- DATA SECTION -
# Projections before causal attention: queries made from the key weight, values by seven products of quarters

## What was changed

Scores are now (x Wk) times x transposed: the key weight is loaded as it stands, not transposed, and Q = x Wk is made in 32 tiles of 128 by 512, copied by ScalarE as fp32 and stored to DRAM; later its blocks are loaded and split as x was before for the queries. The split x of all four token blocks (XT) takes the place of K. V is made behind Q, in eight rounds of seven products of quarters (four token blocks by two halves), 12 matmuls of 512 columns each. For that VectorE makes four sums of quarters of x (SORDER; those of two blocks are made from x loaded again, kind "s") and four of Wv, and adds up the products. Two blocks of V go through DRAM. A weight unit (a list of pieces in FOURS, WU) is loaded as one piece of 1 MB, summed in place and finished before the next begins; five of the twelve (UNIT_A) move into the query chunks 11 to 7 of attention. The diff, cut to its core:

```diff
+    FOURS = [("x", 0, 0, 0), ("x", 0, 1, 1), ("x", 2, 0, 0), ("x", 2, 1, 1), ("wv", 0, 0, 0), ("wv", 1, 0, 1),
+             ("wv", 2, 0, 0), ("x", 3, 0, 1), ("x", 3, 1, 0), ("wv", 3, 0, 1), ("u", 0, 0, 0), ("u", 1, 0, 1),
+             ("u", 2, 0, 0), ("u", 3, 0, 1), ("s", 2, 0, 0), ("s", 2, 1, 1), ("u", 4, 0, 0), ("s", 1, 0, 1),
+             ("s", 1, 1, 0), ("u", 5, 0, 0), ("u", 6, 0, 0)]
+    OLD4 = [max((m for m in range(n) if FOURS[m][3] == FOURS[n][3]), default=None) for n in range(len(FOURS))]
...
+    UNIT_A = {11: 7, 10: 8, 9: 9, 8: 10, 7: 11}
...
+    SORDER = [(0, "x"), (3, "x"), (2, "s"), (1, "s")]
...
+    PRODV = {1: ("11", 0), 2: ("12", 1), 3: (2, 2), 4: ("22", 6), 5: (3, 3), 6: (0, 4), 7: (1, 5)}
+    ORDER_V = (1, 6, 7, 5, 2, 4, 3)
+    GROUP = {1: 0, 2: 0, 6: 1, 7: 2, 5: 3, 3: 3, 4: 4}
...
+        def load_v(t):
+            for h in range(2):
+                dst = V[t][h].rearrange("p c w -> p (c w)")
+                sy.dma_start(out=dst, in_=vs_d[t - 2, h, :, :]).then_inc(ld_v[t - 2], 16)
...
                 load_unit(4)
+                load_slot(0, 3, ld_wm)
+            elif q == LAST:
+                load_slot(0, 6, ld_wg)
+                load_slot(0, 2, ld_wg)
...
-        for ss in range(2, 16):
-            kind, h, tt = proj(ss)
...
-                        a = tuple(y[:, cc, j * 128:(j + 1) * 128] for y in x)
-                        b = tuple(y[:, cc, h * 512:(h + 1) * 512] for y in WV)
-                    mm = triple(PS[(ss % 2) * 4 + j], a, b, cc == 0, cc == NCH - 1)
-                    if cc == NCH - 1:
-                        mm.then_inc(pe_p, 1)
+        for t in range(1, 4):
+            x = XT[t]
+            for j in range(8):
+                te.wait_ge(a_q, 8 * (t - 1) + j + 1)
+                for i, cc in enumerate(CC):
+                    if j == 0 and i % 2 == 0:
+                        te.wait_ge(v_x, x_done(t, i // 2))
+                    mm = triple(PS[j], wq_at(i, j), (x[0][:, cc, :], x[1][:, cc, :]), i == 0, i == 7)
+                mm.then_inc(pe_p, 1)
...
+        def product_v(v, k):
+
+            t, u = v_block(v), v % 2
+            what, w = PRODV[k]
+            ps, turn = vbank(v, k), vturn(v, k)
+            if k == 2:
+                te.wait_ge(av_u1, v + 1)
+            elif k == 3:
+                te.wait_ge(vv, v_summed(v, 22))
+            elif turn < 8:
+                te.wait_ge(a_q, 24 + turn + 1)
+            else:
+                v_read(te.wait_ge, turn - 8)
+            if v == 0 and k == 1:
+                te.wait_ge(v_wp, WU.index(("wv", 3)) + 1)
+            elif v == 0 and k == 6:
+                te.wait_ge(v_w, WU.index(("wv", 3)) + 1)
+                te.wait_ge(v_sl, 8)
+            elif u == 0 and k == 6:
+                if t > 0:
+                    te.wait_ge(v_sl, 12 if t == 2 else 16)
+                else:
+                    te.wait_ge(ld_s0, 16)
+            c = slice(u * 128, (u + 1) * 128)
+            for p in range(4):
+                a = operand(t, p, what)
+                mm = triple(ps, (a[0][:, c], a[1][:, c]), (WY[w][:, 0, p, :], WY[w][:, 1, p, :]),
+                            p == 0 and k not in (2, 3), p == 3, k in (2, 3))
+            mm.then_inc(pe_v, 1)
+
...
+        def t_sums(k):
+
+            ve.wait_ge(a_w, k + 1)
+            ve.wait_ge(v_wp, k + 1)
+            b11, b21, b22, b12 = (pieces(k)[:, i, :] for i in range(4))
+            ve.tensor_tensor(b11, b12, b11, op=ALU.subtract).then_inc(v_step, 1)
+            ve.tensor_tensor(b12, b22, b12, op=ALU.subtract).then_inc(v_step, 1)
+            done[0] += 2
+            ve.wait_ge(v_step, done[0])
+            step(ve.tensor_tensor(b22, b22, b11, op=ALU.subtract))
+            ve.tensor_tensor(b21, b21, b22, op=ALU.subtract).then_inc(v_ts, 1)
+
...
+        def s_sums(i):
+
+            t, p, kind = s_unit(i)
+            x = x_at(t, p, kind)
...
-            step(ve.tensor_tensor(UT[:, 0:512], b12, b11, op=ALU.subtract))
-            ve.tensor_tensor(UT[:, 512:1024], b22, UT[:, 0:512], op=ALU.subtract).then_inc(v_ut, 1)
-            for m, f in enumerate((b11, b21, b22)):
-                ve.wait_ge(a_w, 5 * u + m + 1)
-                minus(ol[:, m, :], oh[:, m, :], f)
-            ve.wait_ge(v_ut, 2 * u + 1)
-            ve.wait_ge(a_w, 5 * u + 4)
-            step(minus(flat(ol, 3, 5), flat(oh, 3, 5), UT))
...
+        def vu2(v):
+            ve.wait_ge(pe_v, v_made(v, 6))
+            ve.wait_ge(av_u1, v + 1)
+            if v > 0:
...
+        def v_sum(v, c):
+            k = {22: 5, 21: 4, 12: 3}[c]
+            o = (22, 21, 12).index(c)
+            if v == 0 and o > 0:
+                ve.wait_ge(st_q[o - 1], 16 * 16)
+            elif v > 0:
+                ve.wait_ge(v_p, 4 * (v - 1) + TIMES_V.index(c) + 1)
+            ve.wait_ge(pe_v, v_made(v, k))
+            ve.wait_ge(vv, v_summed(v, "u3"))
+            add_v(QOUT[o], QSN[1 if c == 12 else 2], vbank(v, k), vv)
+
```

- ABOUT THIS EXERCISE -
Whenever the string "elif" shows up on a line of the listing, copy that line.

- ANSWER BELOW -
+            elif q == LAST:
+            elif k == 3:
+            elif turn < 8:
+            elif v == 0 and k == 6:
+            elif u == 0 and k == 6:
+            elif v > 0:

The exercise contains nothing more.